I suspect that since we don't write to MBR_UICR_BOOTLOADER_ADDR any more it could cause an issue if you don't have correct BOOTLOADER_ADDRESS macro .
Good point, I have my own set of public/private keys that I will use with the examples to test the flash_fds app.
As for the BOOTLOADER_ADDRESS macro, unfortunately I’m currently not in the office, but I looked into it a lot yesterday so will try to respond from memory to see if we can resolve this issue today.
Yes we do have that macro inside app_util.h. I believe MBR_BOOTLOADER_ADDR was 0xFF8, pointing to a value of 0xFFFFFFFF. flash_end_addr() ended up returning 0x80000 because one of the lines of code has something that resembled two _sz being multiplied together.
I’m sorry if that’s not 100% detailed or clear, I’m going off memory, but I wanted to be able to respond before you left for the day. I’m not in tomorrow and would like to get this resolved before the weekend, if possible.
I was able to be in touch with one of your colleagues in Anaheim today, and they helped me work through some of the details of this issue. Essentially the MBR_BOOTLOADER_ADDR loaded into memory location 0xFF8 was correctly set at 0x78000 when the softdevice and bootloader were loaded, but for some reason, when using Segger to load the application, the value in 0xFF8 was being overwritten to 0xFFFFFFFF.

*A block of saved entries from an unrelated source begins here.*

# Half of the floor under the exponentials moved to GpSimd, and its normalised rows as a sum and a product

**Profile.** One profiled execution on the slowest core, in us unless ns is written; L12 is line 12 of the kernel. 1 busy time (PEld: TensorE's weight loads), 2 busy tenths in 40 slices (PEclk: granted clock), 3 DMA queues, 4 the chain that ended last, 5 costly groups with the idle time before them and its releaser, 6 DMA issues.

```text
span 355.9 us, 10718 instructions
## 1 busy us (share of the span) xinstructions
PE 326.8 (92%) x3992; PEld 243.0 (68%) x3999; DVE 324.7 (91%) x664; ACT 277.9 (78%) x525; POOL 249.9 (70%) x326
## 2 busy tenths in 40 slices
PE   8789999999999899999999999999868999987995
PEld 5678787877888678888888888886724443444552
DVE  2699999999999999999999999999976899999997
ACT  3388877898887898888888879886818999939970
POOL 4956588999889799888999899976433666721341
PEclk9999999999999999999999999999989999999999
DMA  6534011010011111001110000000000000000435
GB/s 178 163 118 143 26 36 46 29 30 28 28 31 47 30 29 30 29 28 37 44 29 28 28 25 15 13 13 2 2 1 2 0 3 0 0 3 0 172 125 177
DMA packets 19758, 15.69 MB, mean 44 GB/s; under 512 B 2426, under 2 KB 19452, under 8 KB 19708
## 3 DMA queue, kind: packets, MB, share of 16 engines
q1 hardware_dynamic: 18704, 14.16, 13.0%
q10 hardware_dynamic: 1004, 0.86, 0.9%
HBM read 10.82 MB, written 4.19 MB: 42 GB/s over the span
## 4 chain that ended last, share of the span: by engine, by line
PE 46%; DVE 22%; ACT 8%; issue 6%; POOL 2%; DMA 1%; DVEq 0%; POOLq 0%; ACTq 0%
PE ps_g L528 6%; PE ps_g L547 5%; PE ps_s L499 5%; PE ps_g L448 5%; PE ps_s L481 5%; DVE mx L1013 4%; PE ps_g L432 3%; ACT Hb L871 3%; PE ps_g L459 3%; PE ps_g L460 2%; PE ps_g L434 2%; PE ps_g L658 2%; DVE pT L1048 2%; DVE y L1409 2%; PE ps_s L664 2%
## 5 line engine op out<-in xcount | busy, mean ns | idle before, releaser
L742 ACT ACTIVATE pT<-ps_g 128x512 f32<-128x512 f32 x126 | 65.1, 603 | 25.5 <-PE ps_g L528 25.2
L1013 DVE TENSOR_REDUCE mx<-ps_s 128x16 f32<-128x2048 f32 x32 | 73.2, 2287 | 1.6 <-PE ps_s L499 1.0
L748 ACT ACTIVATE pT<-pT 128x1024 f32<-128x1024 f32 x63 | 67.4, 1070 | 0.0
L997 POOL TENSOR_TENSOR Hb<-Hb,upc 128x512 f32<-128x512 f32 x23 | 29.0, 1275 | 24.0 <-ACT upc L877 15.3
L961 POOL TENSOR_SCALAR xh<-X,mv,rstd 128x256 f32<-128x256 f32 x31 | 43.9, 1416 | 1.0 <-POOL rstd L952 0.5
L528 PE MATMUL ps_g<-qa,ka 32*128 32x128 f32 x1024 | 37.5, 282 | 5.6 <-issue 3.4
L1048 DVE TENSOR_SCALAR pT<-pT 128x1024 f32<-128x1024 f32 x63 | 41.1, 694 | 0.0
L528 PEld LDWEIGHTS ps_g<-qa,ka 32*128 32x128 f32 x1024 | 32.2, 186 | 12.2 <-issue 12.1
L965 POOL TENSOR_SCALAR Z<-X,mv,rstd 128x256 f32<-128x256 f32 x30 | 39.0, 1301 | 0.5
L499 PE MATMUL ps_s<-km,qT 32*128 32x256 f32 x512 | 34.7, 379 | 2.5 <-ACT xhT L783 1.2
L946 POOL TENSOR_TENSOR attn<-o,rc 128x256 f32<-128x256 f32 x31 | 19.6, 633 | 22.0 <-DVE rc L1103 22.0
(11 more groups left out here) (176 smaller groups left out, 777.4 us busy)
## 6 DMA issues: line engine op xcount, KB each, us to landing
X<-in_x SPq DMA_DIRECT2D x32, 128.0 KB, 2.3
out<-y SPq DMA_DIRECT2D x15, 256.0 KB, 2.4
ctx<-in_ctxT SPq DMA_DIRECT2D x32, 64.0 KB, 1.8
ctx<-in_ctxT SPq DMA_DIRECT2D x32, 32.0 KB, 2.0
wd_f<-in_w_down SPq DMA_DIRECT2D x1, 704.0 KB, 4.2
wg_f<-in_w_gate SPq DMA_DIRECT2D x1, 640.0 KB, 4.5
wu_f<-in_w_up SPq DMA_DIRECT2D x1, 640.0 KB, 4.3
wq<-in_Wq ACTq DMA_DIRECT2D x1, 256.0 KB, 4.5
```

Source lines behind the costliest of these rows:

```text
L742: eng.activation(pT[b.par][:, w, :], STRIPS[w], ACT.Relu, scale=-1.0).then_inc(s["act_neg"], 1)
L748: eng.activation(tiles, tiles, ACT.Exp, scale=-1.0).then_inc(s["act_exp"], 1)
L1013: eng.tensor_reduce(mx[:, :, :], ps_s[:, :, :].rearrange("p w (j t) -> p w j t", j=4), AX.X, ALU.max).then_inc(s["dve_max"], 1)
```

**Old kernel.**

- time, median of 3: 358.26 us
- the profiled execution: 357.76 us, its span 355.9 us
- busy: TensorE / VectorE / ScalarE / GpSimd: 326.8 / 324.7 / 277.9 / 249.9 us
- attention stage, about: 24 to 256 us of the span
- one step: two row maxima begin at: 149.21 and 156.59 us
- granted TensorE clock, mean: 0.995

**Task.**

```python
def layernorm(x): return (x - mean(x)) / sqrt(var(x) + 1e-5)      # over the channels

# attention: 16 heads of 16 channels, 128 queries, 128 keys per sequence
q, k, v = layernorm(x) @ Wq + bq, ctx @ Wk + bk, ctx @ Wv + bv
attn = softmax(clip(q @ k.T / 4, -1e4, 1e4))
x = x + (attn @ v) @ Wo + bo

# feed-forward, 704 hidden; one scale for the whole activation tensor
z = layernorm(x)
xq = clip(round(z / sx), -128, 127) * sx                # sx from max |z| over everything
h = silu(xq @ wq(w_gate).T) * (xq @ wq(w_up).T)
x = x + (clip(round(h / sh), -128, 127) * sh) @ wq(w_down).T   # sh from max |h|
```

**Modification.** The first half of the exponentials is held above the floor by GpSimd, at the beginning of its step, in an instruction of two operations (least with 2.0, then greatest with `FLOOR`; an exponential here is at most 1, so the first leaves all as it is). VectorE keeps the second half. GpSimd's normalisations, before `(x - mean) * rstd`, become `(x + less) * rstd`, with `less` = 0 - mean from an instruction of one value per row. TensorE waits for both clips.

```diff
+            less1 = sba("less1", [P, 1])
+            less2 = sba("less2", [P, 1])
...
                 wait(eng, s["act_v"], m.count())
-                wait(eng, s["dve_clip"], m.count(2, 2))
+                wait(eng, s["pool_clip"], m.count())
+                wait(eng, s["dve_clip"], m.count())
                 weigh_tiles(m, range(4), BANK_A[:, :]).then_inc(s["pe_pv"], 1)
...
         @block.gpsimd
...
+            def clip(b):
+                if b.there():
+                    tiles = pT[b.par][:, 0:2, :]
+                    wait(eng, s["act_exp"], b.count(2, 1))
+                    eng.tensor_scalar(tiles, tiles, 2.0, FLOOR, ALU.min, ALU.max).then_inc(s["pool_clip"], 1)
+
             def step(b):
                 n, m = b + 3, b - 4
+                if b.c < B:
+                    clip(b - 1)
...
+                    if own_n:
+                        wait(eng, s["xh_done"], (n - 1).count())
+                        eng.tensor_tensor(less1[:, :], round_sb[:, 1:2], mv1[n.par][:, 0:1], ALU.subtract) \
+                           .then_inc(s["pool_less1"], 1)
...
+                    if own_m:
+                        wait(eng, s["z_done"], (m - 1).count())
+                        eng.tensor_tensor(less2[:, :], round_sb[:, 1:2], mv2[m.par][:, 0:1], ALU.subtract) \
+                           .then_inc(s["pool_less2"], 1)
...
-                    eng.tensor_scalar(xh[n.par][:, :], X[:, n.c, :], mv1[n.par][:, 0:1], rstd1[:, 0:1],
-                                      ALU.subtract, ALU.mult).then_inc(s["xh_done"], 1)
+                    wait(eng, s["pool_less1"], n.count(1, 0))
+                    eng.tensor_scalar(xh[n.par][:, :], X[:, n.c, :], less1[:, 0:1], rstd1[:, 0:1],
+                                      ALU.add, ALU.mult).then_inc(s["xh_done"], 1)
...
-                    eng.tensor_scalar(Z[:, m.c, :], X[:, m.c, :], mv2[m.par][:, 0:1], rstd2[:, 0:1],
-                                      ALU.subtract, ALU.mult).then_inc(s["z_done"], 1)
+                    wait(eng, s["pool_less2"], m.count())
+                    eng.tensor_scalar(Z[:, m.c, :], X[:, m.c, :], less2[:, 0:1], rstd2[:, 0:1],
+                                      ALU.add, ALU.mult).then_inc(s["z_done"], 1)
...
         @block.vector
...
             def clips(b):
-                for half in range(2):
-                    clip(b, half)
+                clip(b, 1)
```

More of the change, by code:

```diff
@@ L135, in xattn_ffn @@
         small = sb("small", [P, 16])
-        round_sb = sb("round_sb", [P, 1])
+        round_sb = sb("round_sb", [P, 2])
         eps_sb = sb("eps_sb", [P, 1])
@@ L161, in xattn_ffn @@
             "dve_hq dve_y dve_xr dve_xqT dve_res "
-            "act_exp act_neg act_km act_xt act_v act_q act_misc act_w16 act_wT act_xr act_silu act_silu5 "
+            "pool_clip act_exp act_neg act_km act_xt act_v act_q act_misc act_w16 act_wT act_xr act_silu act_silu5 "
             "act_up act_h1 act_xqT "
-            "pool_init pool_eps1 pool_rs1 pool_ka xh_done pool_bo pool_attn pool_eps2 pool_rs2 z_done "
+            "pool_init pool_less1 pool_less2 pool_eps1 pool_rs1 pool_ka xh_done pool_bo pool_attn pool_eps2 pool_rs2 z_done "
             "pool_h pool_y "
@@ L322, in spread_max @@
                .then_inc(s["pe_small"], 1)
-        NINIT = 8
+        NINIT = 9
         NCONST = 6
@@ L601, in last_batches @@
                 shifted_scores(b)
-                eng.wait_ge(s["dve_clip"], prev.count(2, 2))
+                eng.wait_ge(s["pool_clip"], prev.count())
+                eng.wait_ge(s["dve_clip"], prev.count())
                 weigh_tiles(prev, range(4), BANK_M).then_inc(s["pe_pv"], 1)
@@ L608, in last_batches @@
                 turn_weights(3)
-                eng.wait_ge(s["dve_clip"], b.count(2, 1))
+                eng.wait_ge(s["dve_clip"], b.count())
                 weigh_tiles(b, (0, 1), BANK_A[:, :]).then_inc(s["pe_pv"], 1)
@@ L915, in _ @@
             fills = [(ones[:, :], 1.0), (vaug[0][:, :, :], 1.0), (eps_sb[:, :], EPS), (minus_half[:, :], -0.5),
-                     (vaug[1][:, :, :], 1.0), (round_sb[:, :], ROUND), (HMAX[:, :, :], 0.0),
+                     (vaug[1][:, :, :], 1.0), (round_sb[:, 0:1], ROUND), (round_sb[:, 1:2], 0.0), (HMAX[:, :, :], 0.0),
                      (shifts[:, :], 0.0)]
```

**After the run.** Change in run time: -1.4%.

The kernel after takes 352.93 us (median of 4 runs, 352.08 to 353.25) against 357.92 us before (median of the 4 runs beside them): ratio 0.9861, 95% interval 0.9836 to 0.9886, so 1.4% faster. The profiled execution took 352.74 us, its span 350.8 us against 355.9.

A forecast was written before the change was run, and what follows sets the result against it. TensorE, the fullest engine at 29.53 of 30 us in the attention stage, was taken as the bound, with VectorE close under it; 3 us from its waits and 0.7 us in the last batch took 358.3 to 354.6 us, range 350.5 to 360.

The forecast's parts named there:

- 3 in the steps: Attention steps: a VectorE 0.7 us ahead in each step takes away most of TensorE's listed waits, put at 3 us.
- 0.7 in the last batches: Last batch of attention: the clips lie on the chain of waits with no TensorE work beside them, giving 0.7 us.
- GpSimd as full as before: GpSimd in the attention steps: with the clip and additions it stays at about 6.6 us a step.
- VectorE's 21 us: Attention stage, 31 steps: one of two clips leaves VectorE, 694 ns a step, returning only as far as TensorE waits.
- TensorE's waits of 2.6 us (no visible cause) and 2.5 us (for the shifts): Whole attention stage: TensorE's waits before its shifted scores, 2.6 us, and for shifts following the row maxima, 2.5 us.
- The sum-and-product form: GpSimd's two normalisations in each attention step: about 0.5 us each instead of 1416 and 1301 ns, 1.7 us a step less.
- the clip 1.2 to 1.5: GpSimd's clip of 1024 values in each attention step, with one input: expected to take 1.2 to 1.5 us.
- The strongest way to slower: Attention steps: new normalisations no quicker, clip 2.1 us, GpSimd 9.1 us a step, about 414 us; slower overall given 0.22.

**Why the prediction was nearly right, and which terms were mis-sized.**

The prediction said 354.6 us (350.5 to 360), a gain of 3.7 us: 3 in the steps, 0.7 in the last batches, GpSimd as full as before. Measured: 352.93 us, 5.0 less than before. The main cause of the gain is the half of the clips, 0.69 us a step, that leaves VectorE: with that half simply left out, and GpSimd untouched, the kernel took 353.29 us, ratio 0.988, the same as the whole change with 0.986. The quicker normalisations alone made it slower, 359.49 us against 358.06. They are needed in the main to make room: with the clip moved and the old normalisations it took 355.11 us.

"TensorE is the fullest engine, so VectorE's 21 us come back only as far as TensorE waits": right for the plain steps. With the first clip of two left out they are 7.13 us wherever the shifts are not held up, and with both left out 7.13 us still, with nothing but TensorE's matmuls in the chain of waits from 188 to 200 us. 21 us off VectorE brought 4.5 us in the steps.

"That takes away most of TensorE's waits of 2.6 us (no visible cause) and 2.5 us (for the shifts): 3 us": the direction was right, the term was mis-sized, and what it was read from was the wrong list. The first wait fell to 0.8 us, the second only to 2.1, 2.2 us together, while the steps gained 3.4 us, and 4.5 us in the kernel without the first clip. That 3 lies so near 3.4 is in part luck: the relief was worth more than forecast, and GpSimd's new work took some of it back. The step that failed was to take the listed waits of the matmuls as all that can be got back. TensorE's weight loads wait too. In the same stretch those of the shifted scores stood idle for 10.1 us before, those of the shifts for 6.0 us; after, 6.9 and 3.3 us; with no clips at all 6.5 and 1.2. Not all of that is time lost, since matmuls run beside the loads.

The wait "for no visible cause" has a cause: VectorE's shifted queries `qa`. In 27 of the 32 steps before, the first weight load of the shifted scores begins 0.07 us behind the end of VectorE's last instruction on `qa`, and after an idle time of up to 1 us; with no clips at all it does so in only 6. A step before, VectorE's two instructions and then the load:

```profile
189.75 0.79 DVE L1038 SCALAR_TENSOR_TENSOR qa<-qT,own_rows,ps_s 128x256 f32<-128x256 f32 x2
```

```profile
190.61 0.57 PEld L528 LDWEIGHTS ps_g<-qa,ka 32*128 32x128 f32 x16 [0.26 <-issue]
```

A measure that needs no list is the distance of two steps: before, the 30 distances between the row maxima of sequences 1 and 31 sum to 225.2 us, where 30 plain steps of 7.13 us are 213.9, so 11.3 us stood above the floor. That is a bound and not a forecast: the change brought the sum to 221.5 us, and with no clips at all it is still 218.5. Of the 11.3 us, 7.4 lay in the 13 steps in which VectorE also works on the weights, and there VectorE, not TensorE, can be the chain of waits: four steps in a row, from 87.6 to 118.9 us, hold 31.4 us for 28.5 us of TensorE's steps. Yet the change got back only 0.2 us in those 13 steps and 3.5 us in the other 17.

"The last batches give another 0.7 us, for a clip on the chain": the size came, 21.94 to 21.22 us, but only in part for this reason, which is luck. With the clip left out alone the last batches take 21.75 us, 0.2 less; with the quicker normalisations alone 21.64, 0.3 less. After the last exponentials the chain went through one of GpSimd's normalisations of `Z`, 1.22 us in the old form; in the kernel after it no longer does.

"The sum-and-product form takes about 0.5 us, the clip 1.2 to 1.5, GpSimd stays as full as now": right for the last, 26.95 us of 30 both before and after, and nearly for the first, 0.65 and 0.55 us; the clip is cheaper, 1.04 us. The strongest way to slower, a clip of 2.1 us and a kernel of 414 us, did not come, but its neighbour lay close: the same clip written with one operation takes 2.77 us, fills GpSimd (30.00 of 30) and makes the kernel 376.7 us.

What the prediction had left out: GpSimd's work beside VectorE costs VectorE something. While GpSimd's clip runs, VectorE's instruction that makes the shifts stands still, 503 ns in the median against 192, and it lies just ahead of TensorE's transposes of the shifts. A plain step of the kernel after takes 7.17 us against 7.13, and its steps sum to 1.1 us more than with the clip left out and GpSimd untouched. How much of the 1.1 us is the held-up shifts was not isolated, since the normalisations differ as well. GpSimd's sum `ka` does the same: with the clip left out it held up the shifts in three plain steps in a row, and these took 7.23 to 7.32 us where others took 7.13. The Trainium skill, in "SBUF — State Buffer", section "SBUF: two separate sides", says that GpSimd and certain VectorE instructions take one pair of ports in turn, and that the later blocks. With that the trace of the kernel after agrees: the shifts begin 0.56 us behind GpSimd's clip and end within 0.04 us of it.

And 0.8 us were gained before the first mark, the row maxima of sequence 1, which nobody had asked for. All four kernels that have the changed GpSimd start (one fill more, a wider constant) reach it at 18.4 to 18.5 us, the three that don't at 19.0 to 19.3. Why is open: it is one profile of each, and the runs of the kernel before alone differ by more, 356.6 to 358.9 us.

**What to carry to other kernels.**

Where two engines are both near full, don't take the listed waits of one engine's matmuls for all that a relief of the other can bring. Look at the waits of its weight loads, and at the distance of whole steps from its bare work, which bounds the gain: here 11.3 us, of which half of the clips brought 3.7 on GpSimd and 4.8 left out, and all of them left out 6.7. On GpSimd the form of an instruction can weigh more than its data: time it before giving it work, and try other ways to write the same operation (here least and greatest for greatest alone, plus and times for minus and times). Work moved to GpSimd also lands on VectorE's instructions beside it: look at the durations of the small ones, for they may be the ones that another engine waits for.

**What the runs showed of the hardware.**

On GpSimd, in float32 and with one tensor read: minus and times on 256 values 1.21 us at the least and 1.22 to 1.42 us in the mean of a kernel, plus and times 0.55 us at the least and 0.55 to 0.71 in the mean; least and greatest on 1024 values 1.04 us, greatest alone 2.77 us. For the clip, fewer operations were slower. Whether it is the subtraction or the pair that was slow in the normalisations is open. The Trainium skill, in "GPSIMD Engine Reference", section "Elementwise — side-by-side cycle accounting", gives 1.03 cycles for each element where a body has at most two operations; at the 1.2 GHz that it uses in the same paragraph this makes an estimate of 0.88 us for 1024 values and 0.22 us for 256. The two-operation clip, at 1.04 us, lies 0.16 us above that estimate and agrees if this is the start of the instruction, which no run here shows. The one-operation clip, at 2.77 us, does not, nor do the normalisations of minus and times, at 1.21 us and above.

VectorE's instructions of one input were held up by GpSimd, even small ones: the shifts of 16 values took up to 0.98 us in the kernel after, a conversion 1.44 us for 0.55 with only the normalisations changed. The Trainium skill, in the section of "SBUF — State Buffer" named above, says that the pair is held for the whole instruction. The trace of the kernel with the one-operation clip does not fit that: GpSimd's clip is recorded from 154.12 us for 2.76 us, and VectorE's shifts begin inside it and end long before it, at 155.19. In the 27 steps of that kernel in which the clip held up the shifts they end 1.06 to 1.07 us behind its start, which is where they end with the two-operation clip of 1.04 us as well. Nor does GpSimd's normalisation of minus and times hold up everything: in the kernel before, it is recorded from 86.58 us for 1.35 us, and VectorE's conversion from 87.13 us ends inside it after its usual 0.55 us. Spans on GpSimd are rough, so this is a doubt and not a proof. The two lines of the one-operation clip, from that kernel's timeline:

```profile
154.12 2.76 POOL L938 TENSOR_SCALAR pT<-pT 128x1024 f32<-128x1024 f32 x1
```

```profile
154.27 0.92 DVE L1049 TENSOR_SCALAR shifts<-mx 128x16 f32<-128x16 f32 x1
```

However, that did not happen when the app was loaded via nrfjprog or via DFU (the value remained 0x78000). So that was significantly throwing off our troubleshooting. I am now working through the issue with that knowledge in mind to better isolate the main problem.
It's really strange that the application would touch the MBR area. Do you have any code that may set the attribute to the MBR address (0-0x1000) ?
If you can provide the hex file that reproduce the problem I can have a look.